**RECORDS**
========

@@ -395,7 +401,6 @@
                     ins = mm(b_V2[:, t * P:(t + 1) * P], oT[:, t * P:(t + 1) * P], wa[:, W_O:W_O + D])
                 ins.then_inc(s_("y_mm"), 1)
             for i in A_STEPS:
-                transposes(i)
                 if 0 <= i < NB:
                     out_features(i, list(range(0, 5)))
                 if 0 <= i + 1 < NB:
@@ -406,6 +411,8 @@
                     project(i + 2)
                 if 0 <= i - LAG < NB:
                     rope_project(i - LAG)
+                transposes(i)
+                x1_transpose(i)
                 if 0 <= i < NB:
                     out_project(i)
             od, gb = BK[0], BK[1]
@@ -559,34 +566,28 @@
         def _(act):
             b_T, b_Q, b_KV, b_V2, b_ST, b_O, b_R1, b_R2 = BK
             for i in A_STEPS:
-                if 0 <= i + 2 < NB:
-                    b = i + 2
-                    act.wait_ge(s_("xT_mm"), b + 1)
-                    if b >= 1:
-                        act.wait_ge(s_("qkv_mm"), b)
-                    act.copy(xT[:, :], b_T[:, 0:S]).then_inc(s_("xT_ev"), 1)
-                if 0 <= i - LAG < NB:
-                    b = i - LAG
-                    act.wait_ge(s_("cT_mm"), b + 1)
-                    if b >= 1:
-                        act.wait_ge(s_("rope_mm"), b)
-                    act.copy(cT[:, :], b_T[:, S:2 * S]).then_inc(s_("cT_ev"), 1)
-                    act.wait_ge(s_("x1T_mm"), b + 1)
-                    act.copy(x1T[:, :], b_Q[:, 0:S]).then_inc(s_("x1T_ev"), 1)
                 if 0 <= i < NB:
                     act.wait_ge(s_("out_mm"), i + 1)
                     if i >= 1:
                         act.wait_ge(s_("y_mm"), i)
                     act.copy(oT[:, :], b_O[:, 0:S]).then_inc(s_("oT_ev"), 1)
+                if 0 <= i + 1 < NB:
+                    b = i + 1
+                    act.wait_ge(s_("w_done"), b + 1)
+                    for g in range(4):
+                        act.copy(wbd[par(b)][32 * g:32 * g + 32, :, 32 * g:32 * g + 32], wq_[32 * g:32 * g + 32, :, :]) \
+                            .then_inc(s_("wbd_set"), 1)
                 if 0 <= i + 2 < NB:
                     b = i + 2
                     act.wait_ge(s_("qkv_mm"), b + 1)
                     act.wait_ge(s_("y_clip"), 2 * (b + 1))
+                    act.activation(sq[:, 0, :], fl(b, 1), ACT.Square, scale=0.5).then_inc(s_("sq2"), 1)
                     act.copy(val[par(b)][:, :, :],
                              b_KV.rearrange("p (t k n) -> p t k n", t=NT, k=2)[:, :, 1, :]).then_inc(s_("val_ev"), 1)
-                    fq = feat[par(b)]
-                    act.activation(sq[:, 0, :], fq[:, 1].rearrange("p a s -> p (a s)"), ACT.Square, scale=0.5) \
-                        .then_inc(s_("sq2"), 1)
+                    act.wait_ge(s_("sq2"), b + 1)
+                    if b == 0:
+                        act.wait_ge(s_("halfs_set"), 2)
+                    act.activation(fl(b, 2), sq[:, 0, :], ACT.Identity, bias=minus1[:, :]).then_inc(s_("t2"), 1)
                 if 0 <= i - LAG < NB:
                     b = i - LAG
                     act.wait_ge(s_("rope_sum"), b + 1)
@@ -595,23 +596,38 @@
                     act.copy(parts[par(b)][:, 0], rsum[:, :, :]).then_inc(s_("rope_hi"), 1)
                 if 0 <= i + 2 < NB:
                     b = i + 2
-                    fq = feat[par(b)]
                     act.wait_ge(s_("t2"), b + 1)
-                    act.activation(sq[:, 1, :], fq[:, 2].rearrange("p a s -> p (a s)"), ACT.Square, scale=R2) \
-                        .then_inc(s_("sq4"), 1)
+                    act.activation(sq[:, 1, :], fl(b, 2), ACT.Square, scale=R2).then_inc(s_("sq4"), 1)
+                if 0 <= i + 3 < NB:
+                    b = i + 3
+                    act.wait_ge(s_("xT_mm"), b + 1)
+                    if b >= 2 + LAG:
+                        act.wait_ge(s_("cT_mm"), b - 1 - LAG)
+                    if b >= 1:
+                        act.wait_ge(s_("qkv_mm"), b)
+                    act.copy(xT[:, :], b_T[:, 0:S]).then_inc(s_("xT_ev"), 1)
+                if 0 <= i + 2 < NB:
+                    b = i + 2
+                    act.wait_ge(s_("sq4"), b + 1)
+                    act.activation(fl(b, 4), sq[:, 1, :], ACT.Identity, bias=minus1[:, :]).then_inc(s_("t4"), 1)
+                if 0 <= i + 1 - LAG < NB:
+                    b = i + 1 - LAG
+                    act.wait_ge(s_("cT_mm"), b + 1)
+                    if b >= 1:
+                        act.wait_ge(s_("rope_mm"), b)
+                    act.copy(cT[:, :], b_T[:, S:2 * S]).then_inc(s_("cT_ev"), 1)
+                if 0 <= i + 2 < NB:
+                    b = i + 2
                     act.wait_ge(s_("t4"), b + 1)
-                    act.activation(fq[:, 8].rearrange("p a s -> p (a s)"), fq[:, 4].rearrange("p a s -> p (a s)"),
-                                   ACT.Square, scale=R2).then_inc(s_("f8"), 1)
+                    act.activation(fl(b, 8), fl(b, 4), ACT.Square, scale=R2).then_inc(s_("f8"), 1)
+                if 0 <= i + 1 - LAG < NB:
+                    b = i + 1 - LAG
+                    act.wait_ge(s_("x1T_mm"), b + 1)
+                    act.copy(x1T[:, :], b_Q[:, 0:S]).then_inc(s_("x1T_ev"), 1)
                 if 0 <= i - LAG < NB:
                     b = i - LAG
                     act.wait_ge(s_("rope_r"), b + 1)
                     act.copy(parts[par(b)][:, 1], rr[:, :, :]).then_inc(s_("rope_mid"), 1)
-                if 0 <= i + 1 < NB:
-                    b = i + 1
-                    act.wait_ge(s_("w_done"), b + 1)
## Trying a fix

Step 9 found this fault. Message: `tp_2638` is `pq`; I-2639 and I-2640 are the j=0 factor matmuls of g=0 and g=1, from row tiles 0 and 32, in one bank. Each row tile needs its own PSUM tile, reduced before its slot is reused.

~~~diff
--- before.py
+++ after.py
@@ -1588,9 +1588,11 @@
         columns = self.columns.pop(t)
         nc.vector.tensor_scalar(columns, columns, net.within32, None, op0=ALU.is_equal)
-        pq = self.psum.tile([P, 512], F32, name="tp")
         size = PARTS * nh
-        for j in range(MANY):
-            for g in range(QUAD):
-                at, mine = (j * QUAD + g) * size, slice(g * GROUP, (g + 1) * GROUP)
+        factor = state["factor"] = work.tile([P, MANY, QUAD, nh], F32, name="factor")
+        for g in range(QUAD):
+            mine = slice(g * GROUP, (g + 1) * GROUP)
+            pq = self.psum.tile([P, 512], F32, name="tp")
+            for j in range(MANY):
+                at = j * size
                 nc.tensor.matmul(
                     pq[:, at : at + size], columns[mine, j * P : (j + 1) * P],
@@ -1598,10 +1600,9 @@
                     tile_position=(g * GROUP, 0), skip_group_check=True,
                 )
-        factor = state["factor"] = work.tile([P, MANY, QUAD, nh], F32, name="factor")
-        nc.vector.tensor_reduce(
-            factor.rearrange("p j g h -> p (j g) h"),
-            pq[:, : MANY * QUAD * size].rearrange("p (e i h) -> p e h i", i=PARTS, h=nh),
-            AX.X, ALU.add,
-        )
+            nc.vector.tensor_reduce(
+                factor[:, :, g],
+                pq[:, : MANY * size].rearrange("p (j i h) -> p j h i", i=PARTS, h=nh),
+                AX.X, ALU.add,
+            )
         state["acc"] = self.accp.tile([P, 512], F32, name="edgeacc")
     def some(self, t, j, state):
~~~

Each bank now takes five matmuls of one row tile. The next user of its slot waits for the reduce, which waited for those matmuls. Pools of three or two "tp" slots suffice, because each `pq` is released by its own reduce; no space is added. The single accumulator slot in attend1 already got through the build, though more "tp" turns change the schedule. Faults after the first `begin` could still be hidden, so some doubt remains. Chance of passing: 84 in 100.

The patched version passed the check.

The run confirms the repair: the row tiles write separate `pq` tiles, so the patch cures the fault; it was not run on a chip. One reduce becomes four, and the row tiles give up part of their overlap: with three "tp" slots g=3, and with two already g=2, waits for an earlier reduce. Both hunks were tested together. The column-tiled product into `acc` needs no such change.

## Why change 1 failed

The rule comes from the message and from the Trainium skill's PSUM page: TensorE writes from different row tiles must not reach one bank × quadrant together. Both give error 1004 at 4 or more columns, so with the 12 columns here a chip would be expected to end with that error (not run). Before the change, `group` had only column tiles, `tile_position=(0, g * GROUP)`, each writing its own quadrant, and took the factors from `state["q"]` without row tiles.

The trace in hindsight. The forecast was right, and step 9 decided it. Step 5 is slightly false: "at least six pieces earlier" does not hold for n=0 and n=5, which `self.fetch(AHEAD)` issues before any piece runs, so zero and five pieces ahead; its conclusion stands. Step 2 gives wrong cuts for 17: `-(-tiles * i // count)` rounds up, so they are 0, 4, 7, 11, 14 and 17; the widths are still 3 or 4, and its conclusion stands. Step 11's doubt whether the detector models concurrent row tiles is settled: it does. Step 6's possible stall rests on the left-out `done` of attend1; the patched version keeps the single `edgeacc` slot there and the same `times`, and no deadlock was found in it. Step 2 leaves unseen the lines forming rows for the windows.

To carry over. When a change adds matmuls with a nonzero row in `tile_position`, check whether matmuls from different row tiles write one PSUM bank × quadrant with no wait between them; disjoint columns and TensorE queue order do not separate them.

========

What lines hold the string "name"? Pick them out of the data.

**YOUR RESPONSE**
-        pq = self.psum.tile([P, 512], F32, name="tp")
+        factor = state["factor"] = work.tile([P, MANY, QUAD, nh], F32, name="factor")
+            pq = self.psum.tile([P, 512], F32, name="tp")
-        factor = state["factor"] = work.tile([P, MANY, QUAD, nh], F32, name="factor")
         state["acc"] = self.accp.tile([P, 512], F32, name="edgeacc")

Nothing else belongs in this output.